*WHAT TO PRODUCE*: A single number is expected: the count of lines in the records below that contain "slot".

*WORKING DATA*:
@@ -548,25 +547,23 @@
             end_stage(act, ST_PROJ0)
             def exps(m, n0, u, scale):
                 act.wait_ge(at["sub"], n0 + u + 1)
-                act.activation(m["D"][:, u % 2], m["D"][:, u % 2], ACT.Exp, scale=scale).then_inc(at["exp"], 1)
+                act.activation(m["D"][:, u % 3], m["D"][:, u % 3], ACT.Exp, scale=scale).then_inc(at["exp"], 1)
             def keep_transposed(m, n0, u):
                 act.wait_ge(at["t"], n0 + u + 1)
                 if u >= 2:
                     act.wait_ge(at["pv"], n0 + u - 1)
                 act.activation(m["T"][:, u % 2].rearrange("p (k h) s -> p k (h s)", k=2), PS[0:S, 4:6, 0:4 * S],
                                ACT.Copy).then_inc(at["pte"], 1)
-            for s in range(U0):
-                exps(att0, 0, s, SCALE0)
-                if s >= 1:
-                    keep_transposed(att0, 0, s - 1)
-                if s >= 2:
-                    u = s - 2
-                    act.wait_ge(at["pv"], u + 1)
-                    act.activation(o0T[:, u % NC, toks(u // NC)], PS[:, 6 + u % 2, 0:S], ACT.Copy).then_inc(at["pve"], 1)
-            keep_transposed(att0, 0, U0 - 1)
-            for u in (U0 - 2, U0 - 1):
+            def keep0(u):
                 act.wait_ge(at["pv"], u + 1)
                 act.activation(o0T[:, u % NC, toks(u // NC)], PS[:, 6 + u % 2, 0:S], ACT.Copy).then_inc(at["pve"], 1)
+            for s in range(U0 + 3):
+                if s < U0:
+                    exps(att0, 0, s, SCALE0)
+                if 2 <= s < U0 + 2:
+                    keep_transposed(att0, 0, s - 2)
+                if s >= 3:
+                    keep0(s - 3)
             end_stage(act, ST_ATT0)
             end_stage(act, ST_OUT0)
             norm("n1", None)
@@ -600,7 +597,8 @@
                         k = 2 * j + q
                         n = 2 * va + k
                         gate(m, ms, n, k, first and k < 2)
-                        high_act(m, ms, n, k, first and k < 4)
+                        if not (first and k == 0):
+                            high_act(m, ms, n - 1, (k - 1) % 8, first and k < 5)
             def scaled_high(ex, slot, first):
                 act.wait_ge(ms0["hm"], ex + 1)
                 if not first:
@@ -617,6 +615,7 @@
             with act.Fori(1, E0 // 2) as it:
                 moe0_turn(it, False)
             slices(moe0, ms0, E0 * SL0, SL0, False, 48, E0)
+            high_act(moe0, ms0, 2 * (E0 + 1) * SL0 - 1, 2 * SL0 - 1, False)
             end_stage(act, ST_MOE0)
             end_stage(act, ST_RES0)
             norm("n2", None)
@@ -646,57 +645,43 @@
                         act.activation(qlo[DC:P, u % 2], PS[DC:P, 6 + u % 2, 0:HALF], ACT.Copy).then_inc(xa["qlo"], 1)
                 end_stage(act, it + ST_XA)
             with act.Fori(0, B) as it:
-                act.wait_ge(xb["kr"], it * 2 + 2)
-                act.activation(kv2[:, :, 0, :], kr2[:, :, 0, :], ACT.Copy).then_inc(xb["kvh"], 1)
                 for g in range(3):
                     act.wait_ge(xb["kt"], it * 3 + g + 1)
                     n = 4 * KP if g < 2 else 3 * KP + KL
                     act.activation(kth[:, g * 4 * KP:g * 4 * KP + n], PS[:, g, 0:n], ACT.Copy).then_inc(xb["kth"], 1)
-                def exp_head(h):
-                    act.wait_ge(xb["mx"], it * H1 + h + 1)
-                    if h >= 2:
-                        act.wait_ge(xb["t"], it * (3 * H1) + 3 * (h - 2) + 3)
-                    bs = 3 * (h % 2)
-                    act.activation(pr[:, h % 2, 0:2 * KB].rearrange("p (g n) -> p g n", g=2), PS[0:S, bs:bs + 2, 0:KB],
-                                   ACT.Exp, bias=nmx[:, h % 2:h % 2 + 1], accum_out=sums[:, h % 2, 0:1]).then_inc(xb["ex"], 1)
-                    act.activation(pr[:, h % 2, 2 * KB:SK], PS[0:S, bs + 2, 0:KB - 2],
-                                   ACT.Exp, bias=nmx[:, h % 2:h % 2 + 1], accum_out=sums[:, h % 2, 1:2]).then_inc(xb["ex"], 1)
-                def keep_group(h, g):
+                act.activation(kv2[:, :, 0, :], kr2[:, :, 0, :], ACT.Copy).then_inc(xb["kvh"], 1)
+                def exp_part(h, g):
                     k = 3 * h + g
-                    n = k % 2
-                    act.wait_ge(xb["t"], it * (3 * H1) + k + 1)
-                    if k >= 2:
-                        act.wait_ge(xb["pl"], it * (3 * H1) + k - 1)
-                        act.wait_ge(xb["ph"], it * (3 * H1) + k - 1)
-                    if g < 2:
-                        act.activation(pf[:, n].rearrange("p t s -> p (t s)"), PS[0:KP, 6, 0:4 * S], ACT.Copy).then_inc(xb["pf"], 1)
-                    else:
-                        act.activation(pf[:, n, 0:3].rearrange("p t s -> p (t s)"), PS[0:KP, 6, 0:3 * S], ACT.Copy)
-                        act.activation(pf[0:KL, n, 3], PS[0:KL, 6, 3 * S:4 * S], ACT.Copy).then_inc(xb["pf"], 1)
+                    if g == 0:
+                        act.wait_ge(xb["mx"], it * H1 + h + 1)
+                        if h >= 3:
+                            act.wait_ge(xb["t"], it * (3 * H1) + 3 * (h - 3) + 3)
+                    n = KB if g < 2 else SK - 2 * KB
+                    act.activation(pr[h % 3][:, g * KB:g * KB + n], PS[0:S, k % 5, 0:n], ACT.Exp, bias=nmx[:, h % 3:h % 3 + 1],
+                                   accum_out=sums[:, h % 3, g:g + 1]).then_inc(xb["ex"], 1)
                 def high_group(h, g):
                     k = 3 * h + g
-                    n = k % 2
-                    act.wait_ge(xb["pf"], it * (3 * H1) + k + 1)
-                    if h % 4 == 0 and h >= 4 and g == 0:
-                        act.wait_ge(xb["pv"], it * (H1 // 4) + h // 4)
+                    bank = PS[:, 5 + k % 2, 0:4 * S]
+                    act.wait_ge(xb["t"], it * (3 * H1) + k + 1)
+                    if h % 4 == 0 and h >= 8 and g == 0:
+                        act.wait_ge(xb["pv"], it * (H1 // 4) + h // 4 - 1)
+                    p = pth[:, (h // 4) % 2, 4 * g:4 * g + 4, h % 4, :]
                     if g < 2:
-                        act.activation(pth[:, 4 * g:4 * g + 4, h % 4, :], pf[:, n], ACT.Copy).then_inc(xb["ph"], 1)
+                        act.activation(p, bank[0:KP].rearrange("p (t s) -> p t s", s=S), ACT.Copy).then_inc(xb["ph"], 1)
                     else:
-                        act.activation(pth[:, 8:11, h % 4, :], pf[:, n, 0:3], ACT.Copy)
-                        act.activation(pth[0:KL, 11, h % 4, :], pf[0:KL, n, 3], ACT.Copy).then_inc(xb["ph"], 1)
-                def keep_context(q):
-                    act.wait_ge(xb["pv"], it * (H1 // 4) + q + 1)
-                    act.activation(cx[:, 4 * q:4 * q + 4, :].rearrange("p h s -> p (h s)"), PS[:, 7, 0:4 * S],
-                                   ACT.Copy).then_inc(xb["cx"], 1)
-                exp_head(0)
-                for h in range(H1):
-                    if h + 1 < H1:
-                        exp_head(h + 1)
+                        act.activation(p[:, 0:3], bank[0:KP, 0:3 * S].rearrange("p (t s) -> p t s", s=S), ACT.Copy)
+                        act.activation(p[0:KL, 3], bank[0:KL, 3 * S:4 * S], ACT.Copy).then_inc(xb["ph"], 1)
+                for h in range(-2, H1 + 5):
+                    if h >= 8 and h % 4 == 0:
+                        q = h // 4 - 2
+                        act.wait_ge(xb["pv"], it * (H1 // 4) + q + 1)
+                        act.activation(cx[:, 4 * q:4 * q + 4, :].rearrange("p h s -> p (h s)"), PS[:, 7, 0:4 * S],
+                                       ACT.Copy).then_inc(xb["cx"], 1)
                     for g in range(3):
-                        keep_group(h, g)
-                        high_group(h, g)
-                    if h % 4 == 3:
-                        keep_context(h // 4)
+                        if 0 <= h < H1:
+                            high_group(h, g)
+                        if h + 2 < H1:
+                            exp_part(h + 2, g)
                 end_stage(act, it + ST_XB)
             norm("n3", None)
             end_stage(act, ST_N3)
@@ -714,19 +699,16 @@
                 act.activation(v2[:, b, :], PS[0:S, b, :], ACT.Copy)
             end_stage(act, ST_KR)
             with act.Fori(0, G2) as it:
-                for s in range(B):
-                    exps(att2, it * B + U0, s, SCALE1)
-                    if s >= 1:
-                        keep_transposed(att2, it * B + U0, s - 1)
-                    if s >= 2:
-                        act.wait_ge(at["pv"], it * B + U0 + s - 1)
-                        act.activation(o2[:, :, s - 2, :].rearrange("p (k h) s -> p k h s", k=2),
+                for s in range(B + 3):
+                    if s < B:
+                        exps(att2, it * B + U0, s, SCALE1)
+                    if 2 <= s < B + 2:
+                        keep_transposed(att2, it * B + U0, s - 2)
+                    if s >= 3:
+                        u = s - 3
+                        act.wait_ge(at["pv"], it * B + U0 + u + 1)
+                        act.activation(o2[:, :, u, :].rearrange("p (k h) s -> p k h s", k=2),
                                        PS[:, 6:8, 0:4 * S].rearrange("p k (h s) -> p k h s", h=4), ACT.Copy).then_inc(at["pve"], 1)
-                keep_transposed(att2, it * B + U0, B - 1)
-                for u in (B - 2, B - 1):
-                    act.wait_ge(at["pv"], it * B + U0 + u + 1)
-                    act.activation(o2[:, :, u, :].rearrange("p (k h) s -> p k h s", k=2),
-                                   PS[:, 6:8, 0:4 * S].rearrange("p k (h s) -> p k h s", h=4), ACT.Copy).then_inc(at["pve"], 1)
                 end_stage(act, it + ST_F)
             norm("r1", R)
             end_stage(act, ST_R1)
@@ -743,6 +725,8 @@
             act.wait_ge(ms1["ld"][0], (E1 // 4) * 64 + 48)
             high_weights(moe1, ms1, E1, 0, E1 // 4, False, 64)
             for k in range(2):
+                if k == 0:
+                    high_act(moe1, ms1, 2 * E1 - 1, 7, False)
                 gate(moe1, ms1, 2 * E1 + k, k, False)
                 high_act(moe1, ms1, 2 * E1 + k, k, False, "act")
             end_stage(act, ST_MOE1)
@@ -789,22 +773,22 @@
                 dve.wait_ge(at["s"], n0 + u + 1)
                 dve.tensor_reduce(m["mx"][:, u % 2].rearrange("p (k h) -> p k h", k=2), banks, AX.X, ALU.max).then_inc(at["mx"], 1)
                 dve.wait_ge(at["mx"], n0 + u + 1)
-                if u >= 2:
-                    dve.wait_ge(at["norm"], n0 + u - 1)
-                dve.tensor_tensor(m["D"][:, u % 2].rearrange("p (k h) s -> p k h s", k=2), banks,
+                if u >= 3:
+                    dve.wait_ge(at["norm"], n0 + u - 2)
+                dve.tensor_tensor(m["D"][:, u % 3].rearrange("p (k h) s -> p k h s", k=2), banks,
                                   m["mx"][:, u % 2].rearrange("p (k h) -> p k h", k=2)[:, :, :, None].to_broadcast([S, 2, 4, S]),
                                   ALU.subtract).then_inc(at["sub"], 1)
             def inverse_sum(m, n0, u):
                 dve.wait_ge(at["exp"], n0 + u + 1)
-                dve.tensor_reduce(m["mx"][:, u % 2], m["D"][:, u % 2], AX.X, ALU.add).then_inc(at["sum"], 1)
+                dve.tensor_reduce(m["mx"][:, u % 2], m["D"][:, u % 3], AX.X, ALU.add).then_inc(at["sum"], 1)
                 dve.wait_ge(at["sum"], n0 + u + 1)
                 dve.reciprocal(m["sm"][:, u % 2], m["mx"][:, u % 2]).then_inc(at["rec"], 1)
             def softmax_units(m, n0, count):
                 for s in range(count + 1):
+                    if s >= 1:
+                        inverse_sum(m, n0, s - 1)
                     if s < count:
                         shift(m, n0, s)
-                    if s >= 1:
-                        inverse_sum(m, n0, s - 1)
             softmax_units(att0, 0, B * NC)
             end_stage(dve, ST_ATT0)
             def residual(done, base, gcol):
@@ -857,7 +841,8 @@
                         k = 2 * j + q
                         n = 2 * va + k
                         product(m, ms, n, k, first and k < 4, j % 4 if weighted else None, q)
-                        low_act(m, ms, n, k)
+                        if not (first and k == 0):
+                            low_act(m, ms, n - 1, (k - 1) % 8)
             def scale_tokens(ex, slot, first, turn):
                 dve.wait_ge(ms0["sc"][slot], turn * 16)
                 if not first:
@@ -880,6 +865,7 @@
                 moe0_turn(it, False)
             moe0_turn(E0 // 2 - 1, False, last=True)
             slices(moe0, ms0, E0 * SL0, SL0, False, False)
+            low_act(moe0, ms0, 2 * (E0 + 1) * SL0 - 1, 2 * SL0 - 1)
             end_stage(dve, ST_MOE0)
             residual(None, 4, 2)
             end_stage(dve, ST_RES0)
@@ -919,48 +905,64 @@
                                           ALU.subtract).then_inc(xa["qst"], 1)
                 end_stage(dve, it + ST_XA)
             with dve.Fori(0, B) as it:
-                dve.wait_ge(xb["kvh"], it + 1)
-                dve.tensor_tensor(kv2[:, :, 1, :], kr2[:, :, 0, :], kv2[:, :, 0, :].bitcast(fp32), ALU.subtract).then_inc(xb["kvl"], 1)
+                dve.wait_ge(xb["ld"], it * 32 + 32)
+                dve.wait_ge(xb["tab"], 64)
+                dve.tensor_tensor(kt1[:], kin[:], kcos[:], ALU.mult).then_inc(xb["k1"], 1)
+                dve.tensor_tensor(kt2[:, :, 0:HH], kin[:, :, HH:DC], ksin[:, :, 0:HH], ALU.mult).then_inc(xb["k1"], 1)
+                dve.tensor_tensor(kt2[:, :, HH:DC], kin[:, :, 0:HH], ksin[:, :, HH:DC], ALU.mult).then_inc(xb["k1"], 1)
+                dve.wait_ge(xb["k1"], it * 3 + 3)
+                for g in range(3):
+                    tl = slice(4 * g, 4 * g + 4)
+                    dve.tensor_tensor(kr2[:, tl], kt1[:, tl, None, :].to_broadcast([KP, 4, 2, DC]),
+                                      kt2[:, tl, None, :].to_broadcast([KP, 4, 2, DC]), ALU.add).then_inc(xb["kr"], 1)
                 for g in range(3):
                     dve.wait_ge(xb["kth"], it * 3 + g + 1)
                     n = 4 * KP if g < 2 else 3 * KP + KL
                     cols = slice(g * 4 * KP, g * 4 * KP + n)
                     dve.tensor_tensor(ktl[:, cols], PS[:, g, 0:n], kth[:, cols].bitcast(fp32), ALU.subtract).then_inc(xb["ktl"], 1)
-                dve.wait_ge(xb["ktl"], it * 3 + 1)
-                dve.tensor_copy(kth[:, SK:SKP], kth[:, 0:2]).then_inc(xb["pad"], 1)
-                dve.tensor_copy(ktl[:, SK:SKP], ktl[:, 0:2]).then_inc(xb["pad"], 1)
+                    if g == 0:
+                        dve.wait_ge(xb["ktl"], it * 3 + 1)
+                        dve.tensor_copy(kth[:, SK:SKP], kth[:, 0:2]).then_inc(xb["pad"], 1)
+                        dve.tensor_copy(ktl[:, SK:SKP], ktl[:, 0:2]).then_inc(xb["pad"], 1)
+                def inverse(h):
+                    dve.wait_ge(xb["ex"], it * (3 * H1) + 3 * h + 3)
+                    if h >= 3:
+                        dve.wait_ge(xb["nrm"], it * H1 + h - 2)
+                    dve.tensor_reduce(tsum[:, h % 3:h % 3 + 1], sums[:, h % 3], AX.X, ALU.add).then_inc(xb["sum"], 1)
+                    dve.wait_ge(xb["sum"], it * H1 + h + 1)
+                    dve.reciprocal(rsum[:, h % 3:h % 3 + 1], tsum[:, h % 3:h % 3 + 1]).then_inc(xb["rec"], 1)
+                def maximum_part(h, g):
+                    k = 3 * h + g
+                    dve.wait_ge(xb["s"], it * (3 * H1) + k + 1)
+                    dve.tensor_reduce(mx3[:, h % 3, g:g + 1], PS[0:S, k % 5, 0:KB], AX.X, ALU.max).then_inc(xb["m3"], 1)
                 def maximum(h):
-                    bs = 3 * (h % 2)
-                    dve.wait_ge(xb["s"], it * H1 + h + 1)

*SOLVED PROBLEM*: 3